In brief

The ramifications of not being aware of the obligations regarding and/or not correctly dealing with employee entitlements can be costly (even if only taking into account the ultimate dollar value of the entitlements).

What you need to know

  • Generally, where there is a transfer of business in accordance with the Fair Work Act 2009 (Cth) (FW Act), an employee’s service with the old employer (the vendor) counts as service with the new employer (the purchaser). However there are exceptions to this general rule.
  • Separate statutory principles apply to each of annual leave, personal leave, redundancy pay and long service leave.
  • Clear agreement as to how the employee entitlements will be dealt with in a sale of business should be reached prior to completion and clearly set out in the sale of business contract.

Dealing with employee entitlements (such as annual leave, personal leave, long service leave and redundancy pay) in a sale of business can be tricky.

Read on for a brief description of how to deal with annual leave, personal leave, long service leave and redundancy pay in a sale of business.

Is there a transfer of business?

The first thing that should be considered when determining how to deal with employee entitlements in a sale of business is whether there is a transfer of business as described in section 311 of the FW Act.

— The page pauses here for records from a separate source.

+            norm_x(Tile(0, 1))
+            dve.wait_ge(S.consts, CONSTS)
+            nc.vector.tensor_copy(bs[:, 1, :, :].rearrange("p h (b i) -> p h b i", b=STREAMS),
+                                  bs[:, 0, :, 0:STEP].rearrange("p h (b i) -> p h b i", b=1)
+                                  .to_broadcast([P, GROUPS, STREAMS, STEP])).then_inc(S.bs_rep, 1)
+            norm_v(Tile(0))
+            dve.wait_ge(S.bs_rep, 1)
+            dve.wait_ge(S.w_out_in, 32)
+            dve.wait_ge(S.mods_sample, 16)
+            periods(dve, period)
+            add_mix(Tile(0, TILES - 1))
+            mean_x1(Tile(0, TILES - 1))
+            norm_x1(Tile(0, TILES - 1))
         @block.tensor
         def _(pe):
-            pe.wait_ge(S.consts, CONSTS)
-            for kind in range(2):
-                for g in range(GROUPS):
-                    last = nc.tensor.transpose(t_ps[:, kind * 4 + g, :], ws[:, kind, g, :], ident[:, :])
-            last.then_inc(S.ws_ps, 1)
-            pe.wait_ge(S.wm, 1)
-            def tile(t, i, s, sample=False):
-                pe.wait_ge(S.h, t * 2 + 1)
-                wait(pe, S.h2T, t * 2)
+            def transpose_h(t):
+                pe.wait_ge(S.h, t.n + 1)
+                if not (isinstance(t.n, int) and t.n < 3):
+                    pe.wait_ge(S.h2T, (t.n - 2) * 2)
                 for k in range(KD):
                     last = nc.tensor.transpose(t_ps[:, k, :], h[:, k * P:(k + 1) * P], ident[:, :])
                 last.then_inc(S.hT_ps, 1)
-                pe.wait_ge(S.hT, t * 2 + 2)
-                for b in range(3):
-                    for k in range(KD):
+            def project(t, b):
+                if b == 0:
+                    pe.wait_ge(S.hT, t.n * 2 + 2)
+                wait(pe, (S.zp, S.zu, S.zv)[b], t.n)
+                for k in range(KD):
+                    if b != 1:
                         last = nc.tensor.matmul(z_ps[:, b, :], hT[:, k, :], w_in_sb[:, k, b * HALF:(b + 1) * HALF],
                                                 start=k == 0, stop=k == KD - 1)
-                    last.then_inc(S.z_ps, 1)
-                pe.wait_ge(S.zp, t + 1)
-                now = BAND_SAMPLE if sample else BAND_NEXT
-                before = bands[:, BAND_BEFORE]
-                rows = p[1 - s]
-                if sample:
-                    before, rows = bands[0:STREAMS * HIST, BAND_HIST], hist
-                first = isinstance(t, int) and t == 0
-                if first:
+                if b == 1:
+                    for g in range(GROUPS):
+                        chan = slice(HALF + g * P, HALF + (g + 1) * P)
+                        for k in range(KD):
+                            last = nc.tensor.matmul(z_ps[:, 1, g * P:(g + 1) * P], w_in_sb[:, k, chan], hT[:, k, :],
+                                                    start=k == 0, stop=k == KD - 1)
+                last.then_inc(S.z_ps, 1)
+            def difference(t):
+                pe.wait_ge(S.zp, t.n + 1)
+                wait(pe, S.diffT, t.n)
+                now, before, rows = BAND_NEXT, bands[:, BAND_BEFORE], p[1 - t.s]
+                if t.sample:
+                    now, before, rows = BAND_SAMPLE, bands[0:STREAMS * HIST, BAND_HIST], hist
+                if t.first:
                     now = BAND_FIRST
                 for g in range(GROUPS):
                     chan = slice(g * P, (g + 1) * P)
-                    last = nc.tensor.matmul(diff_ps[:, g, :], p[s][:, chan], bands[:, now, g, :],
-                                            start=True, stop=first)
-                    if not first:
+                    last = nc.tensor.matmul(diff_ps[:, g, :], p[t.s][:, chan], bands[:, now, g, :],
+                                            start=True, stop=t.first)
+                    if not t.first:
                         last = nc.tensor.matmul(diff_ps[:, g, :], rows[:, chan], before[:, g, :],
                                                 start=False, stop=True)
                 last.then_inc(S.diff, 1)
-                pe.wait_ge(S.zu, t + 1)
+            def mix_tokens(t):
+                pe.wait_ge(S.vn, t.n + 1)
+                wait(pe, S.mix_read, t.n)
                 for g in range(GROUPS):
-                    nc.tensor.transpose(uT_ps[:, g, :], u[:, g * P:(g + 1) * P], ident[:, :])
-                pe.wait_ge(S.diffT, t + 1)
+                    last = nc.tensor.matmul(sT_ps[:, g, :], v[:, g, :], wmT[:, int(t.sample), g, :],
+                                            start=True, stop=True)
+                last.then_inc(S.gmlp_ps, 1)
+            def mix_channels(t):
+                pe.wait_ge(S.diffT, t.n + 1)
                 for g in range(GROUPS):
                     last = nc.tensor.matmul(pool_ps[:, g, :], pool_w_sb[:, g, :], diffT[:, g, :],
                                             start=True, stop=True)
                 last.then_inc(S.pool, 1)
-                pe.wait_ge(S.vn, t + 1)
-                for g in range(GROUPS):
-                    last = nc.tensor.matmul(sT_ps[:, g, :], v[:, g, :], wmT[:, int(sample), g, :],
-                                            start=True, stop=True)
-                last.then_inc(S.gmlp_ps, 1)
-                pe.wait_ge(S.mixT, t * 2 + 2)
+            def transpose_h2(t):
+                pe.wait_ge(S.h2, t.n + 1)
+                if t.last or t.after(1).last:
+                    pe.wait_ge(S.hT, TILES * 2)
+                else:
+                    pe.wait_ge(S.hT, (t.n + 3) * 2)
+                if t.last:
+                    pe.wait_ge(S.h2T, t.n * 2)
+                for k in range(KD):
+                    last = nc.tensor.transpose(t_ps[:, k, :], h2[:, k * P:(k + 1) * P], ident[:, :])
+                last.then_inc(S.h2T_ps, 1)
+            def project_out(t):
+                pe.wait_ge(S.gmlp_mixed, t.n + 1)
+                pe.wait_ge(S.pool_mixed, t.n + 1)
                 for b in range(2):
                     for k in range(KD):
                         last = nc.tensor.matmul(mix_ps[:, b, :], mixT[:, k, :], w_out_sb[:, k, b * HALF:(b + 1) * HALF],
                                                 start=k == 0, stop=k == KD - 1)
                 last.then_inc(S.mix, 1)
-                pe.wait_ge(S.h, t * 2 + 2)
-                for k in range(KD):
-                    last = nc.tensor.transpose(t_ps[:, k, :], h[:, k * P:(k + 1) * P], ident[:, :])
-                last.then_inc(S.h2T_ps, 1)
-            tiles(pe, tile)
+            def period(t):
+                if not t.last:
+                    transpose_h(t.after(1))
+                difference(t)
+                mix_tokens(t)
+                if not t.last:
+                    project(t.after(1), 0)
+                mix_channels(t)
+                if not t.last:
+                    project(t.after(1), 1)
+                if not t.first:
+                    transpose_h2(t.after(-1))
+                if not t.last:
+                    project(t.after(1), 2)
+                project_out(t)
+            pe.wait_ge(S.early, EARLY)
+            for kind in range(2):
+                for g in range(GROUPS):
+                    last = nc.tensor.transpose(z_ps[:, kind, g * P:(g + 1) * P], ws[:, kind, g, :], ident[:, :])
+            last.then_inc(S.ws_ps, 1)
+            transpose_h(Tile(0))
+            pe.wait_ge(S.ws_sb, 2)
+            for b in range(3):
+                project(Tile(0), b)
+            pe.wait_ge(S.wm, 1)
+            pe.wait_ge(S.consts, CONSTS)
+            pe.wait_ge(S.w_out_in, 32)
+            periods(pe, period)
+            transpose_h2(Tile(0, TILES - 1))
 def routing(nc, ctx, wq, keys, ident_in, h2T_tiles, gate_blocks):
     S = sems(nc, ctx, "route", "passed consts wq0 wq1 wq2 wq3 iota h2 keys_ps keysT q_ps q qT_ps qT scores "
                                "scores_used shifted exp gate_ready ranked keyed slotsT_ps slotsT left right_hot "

Section 311 of the FW Act provides that there is a transfer of business if:

  • the employee’s employment with the old employer (the vendor) has been dismissed;
  • within three months after the termination, the employee becomes employed by the new employer (the purchaser);
  • the work the employee performs for the new employer is the same, or substantially the same, as the work the employee performed for the old employer; and
  • there is a connection between the old employer and the new employer (i.e. there is a transfer of assets from the old employer to the new employer; the old employer outsources work to the new employer; the new employer ceases to outsource work to the new employer; and/or the new employer is an associated entity of the old employer).

If there is not a transfer of business as described in section 311 of the FW Act, an employee’s service with the old employer (the vendor) will not count as service with the new employer (the purchaser). Therefore, the old employer would simply deal with accrued annual leave, personal leave and redundancy pay in the same way that it would if it was an ordinary redundancy situation and the new employer would not need to recognise the employee’s service with the old employer for the purposes of accrued annual leave, personal leave and redundancy pay.

If there is a transfer of business as described in section 311 of the FW Act, accrued annual leave, personal leave and redundancy pay should be dealt with is follows.

Annual Leave

In a transfer of business, accrued annual leave entitlements can be dealt with in one of two ways:

  1. If the new employer is not an associated entity of the old employer and the new employer is not recognising service for annual leave purposes, the old employer should pay out all accrued annual leave. As a result, the accrued annual leave entitlements will not transfer with the employee to the new employer; or
  2. If paragraph number 1 above does not apply, accrued annual leave entitlements will transfer with the employee to the new employer.

Personal Leave

In a transfer of business, accrued personal leave entitlements cannot be paid out by the old employer and must therefore transfer with the employee to the new employer.

Redundancy Pay

Section 122(1) of the FW Act provides that in a transfer of business, redundancy pay entitlements can be dealt with in one of two ways:

  1. If the new employer is recognising service with the old employer for redundancy pay purposes, the employee is not entitled to be paid redundancy pay when his or her employment with the old employer terminates (generally at completion). As a result, the employee’s service with the old employer counts as service with the new employer for redundancy pay purposes; or
  2. The new employer, provided it is not an associated entity of the old employer, can choose to not recognise an employee’s service with the old employer for redundancy pay purposes and the old employer will be required to pay redundancy pay to the employee upon termination (generally at completion).[i]

Long Service Leave

In Victoria, long service leave is governed by the Long Service Leave Act 1992 (Vic) (LSL Act).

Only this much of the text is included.